For Path Planning…I do have some working A*'s-like code for this that will be integrated at some point.  This will be a lot more applicable once I integrate GPS and Posxyz sensor.  I used the code on Anna to drive a series of GPS waypoints outdoors…where the path planning preferred concrete over grass due to the terrain costs stored in its map.  I would like to have a SLAM capability, but don’t have code/sensors for that yet.

Another goal I have:   I would like to integrate a non-linear optimization engine (like the solver from excel that I have worked with a lot).  You can give it a model with a goal and a set of constraints and the engine will iterate until it finds an optimal solution.  I think this could become a PART of some planning abilities, but I imagine planning to be a LOT more complicated…sequences of dependent steps and the like.  It could be a start though.

re:  Open Source

There is a fairly good chance (not definite though, I would guess 80%) that I’ll open source this once I think there is a decent stable foundation laid down.  At this early stage, I still think I might make radical changes to the internal organization and public interfaces for adding additional “Services” to the code.  I would want to have some confidence that these interfaces are stable so other people could write add-on services without me breaking their code with each future version.  I am not there yet.

Thanks for the questions and interest.  By the way, I thought your grammar was excellent.  A previous version of this was multi-language, so this might become so too.

Regards,

Martin

Timeline like in animation software for the difference engine

You have many interesting ideas, maybe it could become a platform to use by other projects as well.

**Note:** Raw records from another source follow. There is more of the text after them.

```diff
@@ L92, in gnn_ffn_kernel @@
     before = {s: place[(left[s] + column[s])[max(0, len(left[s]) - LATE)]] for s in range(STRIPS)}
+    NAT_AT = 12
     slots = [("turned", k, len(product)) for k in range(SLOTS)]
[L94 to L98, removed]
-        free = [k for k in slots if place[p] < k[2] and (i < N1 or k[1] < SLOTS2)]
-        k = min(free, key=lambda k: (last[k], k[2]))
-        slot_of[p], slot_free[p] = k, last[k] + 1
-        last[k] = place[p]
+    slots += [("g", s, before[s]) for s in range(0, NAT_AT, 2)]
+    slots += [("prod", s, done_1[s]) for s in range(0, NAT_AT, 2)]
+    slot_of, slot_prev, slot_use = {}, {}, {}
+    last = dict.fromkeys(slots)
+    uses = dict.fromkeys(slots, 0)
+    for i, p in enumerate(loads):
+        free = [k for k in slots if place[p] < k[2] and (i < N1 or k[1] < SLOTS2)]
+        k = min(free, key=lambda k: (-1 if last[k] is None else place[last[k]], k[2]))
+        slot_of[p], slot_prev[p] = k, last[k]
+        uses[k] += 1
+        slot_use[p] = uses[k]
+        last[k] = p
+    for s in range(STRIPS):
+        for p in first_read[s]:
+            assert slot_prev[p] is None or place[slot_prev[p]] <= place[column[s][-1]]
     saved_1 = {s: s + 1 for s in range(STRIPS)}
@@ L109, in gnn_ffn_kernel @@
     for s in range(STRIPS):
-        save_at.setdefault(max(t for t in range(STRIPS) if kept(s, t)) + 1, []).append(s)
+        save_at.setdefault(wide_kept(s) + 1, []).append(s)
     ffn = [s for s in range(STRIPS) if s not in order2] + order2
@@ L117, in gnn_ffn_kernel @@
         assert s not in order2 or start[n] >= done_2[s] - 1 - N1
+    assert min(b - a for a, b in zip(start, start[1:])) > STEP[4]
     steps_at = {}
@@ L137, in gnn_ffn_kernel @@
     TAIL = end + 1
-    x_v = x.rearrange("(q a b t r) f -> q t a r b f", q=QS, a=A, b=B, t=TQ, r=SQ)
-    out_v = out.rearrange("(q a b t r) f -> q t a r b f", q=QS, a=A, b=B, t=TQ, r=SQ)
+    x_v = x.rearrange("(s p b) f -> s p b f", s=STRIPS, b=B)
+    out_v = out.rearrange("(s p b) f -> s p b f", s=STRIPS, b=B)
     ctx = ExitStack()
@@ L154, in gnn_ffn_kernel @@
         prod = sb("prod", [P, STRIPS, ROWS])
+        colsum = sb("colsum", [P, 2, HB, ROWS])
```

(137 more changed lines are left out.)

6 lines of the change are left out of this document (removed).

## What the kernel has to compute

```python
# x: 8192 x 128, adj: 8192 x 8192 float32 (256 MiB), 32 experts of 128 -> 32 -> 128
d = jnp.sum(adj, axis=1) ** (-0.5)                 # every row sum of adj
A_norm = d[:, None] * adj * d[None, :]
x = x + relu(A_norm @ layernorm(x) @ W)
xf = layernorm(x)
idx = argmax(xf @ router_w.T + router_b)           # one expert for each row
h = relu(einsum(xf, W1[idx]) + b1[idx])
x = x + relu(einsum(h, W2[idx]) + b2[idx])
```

When ROS 2.0 finally comes out for Windows it would be exciting if it could be integrated.

Regarding your difference engine, if I understood you correctly, what you want to do is interpolation between two positions. A similar idea is used in animation or, since you mentioned WPF, Expression Blend. It allows to define key frames, one start and one goal frame, and then specify the type or transition/interpolation between those.

This method is a very powerful tool and is used for game, animation movies, or music writing. There are a multitude of related concepts and while the UIs all differ a bit the general idea is the same.

I am actually working on a software that implements such a timeline concept since a couple months, which will hopefully make it easy to describe movements of robot arms for example, and allow to chain actions intelligently. One major difference to traditional animation software will be that it will have to react to real world events (such as an obstacle that prevents reaching a goal point, or slower movements than planned in the animation).

I2C

I was crusing the web last night thinking about this project and came across this guy:

Pi to Arduino

https://oscarliang.com/raspberry-pi-arduino-connected-i2c/

Voice recognition

https://oscarliang.com/raspberry-pi-voice-recognition-works-like-siri/

Face recognition

https://oscarliang.com/raspberry-pi-face-recognition-opencv/

Might help someone build off what he knows.